Typically when we talk tech implementations, we’re talking about a significant investment of time & resources into new tools or strategy. This often takes weeks or months of discovery, careful consideration, and a hard sell to your finance team to get that contract amount sign-off.

This approach can work for orgs who seek to use AI in a systematic and structured way. It certainly helps protect against speed-driven project mistakes that can create waste and erode trust.

But it’s also true that AI is “expensive” in a way that’s hard to quantify right now. While some of the largest providers do offer nonprofit tiers — like Claude for Nonprofits — orgs still need to be prepared for those license costs. (That is, if your impact org even qualifies as a nonprofit).

Then, once you’re in, there’s the question of how far your team’s tokens will actually stretch. (The more complex the task is for an AI tool, the more “tokens” get consumed. Your licenses only include a set amount of tokens.) Workflows that use up tokens quickly can easily put your team in an awkward spot and jeopardize the actual work.

So if your org isn’t prepared to take that traditional tech approach I mentioned above, that’s understandable. You may be better off taking more of a lite experimental approach, where you:

  • Make easy use of AI tools that are already available to your team. For example, Google’s Gemini models perform well enough and come already baked into your team’s Google Workspace suite.

  • Make use of new AI tools, without inputting personal data, sensitive data, or intellectual property. There are plenty of generative AI applications that are not reliant on sensitive info – like online research, or certain types of data aggregation. Identifying those opportunities with your team can help them individually make good use of AI, while building more of the case for going all in.
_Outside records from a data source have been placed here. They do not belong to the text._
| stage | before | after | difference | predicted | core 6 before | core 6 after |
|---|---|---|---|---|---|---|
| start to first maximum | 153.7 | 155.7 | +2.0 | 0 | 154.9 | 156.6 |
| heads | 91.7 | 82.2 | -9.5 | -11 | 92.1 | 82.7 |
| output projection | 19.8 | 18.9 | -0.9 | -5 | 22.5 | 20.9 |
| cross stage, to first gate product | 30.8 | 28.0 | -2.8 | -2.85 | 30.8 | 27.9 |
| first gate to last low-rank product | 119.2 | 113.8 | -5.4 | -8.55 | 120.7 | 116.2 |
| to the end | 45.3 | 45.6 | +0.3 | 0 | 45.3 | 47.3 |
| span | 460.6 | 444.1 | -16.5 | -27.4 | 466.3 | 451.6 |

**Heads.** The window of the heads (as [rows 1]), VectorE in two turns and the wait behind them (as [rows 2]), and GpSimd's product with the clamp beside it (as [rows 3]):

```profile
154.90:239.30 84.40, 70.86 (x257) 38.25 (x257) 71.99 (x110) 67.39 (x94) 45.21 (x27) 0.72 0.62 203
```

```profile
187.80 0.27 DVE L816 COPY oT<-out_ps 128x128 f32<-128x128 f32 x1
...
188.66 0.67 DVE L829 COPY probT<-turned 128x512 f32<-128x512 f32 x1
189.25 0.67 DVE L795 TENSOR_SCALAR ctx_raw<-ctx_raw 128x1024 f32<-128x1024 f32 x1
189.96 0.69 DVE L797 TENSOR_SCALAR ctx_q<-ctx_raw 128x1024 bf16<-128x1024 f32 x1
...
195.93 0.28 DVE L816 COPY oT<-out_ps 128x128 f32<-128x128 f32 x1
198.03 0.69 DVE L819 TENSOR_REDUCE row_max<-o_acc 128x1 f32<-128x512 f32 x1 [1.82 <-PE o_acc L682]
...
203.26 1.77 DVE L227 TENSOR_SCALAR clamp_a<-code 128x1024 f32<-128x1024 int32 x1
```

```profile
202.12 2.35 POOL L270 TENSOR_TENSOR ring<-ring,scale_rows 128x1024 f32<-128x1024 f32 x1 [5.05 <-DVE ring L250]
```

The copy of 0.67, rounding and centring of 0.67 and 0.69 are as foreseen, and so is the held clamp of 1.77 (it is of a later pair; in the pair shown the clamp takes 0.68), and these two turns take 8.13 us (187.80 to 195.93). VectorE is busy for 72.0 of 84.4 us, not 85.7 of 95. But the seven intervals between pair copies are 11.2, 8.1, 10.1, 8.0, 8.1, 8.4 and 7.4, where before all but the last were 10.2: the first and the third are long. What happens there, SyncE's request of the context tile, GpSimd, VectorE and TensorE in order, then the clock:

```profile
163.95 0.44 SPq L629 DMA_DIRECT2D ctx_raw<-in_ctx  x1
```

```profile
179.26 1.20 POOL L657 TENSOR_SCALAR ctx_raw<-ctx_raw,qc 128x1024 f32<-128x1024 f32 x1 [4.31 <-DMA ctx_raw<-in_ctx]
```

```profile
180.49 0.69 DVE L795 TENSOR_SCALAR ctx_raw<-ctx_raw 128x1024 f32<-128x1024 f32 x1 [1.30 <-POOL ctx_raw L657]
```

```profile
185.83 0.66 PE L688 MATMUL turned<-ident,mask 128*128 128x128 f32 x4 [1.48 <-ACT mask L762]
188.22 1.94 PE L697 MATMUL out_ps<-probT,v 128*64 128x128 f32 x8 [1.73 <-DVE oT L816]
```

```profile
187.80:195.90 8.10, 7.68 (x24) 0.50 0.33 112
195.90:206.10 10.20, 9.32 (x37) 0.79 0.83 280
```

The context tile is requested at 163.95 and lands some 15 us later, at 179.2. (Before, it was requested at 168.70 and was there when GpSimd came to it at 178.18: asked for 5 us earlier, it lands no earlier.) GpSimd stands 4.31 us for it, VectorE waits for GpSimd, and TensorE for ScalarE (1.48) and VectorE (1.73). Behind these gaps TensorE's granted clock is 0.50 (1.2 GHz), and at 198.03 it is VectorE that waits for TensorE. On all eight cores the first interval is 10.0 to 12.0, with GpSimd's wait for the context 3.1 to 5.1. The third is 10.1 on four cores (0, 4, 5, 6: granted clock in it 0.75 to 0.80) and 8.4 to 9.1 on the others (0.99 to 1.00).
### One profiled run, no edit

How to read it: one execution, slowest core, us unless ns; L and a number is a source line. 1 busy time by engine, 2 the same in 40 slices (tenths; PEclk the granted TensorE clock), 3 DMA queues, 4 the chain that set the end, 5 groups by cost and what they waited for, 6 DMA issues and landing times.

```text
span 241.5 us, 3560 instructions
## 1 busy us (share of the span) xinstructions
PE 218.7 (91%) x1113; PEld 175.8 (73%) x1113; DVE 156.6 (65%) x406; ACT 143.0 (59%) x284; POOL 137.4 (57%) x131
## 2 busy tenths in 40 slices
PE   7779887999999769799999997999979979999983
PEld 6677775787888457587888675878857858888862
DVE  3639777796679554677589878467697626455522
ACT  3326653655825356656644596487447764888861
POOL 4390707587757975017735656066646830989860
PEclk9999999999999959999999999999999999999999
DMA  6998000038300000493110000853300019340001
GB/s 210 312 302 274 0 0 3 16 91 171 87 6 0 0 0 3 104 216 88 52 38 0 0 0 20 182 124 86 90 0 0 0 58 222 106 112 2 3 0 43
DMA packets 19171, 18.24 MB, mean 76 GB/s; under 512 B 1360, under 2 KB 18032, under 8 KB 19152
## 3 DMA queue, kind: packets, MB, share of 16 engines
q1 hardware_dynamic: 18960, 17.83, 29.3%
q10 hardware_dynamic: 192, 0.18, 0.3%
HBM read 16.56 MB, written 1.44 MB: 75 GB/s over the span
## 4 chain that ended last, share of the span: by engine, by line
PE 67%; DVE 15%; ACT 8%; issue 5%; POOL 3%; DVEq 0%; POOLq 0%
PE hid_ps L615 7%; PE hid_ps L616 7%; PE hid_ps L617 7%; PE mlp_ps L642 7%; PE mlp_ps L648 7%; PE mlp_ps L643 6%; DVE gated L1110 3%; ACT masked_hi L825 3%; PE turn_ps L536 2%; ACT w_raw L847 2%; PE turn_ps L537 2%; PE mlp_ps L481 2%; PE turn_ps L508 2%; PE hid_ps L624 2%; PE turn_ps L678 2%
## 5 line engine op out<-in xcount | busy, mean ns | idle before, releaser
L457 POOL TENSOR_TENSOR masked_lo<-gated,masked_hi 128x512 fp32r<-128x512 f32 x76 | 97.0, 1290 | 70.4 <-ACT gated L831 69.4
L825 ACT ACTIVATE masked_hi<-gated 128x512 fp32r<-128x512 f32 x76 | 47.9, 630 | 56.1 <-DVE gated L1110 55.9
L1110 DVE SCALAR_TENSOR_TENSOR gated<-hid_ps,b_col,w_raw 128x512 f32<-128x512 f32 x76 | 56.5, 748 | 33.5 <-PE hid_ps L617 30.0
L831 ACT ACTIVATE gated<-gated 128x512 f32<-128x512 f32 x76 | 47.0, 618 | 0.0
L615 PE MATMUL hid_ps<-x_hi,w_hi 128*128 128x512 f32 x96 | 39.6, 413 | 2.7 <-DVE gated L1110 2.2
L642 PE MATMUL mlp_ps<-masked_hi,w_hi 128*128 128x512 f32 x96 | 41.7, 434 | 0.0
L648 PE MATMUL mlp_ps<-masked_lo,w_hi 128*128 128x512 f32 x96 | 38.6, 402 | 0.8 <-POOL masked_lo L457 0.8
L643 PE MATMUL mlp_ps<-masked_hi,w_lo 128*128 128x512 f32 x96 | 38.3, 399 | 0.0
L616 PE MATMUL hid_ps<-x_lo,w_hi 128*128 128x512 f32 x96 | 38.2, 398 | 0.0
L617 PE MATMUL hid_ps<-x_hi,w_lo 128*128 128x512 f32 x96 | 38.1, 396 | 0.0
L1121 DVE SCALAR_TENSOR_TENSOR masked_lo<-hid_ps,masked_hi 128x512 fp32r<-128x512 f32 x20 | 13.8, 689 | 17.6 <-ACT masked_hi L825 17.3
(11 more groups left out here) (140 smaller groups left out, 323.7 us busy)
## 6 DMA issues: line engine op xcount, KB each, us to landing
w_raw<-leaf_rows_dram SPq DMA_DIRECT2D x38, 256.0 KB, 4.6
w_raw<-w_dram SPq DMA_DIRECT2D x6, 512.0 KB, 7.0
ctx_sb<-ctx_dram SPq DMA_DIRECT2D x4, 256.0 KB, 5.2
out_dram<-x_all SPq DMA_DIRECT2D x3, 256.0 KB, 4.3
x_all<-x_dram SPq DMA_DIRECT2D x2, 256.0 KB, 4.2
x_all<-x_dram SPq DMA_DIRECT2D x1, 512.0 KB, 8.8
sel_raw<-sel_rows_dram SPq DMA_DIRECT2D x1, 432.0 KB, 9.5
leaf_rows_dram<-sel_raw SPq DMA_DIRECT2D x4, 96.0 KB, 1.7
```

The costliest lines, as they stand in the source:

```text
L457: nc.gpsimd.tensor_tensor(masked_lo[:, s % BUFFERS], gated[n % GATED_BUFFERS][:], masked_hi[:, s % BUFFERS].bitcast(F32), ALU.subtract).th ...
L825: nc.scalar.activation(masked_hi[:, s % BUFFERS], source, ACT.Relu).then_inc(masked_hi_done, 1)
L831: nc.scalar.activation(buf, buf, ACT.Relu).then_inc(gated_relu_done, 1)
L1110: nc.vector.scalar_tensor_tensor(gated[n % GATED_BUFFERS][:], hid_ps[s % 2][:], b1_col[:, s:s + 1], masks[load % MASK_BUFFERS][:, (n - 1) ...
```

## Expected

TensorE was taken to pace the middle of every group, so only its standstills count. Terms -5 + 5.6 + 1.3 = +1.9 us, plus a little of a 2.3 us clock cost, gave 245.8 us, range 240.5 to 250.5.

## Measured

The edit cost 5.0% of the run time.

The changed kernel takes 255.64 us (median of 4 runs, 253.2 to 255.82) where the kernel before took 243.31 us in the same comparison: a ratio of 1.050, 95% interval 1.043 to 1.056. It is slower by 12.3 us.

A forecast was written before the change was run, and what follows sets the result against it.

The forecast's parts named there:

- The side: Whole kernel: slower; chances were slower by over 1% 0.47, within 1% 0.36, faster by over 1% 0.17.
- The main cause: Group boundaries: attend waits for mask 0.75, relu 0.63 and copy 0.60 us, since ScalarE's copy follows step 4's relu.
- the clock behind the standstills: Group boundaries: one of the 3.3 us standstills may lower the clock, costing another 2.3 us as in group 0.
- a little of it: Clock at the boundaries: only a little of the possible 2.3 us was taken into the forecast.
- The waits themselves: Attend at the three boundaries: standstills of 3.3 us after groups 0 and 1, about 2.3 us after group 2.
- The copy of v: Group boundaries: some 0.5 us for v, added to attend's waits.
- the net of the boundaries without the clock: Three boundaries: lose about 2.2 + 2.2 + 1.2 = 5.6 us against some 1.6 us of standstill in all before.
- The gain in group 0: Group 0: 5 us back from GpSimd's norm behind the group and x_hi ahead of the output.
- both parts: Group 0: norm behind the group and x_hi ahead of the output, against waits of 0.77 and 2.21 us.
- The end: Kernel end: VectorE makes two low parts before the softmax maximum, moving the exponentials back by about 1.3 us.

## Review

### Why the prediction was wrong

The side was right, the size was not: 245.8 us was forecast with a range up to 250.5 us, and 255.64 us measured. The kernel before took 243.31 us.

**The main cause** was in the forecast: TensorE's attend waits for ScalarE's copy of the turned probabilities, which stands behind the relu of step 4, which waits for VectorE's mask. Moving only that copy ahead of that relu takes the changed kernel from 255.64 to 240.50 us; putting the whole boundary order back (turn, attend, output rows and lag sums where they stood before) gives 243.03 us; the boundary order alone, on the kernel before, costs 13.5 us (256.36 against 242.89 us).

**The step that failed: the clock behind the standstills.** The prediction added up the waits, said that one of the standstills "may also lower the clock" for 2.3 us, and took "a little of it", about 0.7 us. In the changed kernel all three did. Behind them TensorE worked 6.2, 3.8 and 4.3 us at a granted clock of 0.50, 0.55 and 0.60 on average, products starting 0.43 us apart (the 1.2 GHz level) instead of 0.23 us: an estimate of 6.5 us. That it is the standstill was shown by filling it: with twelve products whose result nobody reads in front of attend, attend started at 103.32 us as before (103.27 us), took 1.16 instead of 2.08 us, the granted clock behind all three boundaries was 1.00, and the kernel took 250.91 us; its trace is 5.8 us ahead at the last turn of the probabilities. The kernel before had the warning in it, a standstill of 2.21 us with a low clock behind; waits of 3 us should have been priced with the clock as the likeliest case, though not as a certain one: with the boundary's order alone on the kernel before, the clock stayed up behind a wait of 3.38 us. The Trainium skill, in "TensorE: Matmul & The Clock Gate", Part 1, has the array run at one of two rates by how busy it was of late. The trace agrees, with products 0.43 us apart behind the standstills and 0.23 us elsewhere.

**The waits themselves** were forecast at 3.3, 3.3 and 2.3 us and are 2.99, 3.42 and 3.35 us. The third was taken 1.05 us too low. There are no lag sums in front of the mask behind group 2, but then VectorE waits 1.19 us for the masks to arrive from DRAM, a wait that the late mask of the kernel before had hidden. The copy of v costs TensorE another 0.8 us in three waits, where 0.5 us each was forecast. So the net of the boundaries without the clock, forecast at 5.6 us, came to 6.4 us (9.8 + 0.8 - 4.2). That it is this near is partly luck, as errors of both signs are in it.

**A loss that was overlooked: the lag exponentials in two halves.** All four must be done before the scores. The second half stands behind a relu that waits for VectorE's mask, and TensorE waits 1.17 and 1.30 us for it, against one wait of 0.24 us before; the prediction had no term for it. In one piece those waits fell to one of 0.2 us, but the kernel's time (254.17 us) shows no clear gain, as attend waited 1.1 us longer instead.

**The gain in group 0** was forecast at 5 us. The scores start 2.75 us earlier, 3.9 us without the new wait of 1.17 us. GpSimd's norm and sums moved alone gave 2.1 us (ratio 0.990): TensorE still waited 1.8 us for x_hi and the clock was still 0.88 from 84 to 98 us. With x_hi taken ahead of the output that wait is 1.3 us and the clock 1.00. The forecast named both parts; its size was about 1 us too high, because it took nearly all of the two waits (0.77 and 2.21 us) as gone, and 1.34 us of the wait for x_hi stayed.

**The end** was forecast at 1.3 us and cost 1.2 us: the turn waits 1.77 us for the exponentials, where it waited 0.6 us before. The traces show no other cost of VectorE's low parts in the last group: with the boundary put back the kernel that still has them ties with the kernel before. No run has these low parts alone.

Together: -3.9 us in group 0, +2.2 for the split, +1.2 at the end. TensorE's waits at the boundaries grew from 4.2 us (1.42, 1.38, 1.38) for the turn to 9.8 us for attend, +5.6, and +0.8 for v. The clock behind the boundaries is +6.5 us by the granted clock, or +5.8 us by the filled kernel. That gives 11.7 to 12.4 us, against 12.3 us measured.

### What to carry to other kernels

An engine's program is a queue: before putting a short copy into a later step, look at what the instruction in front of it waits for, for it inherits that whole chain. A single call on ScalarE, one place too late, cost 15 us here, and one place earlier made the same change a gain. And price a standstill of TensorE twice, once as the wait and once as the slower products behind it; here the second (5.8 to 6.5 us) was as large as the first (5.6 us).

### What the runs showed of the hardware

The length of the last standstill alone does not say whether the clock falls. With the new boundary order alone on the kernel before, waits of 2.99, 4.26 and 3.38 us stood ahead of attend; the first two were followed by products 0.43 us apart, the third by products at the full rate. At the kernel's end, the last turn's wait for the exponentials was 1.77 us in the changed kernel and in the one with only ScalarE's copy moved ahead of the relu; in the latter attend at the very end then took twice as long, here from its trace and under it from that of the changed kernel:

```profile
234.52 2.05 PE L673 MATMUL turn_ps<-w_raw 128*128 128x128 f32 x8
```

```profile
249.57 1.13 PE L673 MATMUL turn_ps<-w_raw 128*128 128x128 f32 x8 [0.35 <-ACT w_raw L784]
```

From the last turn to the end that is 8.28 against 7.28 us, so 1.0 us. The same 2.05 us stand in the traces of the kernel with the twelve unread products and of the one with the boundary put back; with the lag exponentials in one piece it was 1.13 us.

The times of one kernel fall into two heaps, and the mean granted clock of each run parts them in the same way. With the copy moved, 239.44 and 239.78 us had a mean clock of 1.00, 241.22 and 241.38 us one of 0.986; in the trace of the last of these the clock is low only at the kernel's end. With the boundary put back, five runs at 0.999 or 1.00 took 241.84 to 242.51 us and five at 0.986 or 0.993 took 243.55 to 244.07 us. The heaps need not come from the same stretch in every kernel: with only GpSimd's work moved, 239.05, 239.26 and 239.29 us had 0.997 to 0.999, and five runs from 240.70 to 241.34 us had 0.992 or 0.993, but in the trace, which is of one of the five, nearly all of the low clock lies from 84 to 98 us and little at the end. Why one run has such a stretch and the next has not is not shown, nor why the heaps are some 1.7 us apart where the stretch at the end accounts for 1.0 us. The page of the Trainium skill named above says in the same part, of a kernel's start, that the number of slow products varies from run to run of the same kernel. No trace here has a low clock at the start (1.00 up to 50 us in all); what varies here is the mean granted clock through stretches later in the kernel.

  • Establish a culture of feedback and learning around your team’s AI use. Give space for your team to share the ways that they’ve found AI helpful for their workflows, or where they have questions about how to safely introduce it.

Ultimately, remember that your best friend here is the actual plan. Decide which approach to take, document, and timeline out your milestones and desired progress as if it were any other tech rollout.

To Wrap This Up

An AI plan isn’t likely to assuage everyone’s hangups about this revolutionary technology. But a plan sourced with intentional prep work and a guiding policy framework should help relieve some of the stress.